The judgment of the Board is affirmed.

HANEY, Circuit Judge (dissenting).

The statute authorizes a deduction of the amount of bequests to political divisions and subdivisions for public purposes and of bequests to religious, charitable, scientific and other specified purposes. The applicable regulations provide that if the "trustee is empowered to divert the property or fund, in whole or in part, to a use or purpose which would have rendered it, to the extent that it is subject to such power, not deductible had it been directly so bequeathed, devised, or given by the decedent, deduction will be limited to that portion, if any, of the property or fund which is exempt from an exercise of such power". Under the terms of the trust the trustee was directed to pay the sister "in case she should, by reason of accident, illness, or other unusual circumstances so require, such additional sum or sums as in the judgment of said trustee may be necessary and reasonable under the existing conditions."

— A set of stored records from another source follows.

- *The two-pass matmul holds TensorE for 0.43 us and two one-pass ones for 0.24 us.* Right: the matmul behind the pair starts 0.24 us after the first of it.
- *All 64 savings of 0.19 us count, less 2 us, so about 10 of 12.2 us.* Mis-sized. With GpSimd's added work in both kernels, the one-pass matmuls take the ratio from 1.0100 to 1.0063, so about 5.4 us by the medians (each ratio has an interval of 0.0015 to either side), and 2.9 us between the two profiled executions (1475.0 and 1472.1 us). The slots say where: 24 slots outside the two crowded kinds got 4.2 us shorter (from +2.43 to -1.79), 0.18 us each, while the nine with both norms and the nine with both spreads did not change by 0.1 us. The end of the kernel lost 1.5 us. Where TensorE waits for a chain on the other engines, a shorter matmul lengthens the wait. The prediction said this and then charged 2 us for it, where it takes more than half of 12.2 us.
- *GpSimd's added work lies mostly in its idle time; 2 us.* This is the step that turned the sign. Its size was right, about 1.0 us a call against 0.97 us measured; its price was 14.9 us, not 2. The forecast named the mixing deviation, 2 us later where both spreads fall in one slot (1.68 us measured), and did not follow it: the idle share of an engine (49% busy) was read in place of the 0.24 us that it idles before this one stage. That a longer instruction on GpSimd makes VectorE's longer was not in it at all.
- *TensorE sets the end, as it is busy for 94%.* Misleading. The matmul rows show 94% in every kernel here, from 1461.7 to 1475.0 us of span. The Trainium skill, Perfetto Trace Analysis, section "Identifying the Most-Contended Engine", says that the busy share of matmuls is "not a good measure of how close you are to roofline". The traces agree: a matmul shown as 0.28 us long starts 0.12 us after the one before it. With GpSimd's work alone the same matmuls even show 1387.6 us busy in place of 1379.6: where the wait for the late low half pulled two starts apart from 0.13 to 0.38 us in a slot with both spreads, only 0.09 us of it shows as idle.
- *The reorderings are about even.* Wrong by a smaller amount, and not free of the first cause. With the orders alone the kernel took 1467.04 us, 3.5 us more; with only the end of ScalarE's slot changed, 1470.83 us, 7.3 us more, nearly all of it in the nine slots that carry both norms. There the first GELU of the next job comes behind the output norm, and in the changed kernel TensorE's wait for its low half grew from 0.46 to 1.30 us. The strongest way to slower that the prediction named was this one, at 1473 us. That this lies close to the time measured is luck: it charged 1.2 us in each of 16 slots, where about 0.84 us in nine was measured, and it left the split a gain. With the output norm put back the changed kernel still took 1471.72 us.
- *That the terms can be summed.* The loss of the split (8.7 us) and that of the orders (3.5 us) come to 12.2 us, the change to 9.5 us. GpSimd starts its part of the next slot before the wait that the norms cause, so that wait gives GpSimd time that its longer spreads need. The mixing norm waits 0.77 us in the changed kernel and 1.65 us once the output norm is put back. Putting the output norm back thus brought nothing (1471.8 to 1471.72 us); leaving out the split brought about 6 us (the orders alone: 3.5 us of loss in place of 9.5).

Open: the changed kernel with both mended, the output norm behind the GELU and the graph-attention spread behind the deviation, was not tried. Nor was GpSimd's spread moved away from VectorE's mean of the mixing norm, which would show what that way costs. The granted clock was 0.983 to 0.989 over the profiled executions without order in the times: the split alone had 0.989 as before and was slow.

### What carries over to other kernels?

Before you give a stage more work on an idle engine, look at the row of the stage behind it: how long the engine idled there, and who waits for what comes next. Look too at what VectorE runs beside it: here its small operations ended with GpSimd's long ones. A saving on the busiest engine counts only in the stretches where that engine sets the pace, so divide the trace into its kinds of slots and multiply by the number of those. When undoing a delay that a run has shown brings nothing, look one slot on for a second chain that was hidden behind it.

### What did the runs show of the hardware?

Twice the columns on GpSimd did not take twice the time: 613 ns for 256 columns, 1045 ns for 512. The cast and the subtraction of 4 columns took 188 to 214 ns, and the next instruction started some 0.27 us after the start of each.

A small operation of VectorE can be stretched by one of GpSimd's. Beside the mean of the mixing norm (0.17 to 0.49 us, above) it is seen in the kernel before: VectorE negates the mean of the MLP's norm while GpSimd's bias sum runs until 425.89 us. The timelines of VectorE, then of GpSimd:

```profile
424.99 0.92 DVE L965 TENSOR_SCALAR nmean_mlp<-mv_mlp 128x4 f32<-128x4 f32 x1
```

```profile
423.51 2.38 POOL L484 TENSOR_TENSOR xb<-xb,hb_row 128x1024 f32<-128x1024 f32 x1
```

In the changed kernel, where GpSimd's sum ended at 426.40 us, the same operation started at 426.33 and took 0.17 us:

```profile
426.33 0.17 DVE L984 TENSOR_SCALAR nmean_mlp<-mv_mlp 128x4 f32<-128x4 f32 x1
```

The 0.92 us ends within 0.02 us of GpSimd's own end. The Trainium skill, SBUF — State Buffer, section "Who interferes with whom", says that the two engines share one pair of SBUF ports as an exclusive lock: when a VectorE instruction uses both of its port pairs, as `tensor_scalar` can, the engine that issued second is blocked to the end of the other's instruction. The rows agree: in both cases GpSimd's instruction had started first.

It is obvious that the trustee is empowered to divert the property to or for the use of the sister, and if the regulation is applied the deduction claimed is not permissible. It is not contended that the regulation is void. Art. 50, Reg. 63 (1922 Ed.) promulgated under the Revenue Act of 1921, Art. 47, Reg. 68 (1924 Ed.) promulgated under the Revenue Act of 1924, Art. 47, Reg. 70 (1926 Ed.) promulgated under the Revenue Act of 1926, Art. 47, Reg. 80 (1934) promulgated under the Revenue Act of 1926 as amended and supplemented by the Revenue Acts of 1928, 1932 and 1934, all contain the identical provision quoted above. Section 403(a) (3) of the Revenue Act of 1921, 42 Stat. 279, § 303(a) (3) of the Revenue Act of 1924, 26 U.S.C.A. Int.Rev.Acts, page 68, and § 303 (a) (3) of the Revenue Act of 1926, 26 U. S.C.A. Int.Rev.Acts, page 232, all contain a provision practically identical to the one in question. In addition, §§ 401-404 of the Revenue Act of 1928, 26 U.S.C.A. Int.Rev. Acts, page 438, 439; §§ 401-403 of the Revenue Act of 1932; 26 U.S.C.A. Int. Rev.Acts, pages 573-579; §§ 401-406 of the Revenue Act of 1934, 26 U.S.C.A. Int. Rev.Acts, pages 759-765; and §§ 201-203 of the Revenue Act of 1935, 26 U.S.C.A. Int.Rev.Acts, pages 803-806, all made amendments of the estate tax statutes, but none of them bears on the question here involved.

In view of this long-continued interpretation of that statute by the regulation and the failure of Congress to change it, I think it must be held that the regulation is a part of the statute. Helvering v. J. R. Reynolds Co., 306 U.S. 110, 115, 59 S.Ct. 423, 83 L. Ed. 536; Helvering v. Winmill, 305 U.S. 79, 83, 59 S.Ct. 45, 83 L.Ed. 52. Under the regulation, the existence of the power to pay the sister in whole or in part the entire principal, is sufficient to defeat the deduction, regardless of the probability of exercise of that power.

The decision should be reversed.


1. The value given these bequests was apparently their assumed present worth, computed on the basis of mortality tables.
2. Gammons v. Hassett, 1 Cir., 121 F.2d 229, and Commissioner v. Merchants National Bank of Boston, 1 Cir., 132 F.2d 483.
3. It is stated in respondent's brief and is not denied that Rebecca Mayo died November 3, 1942.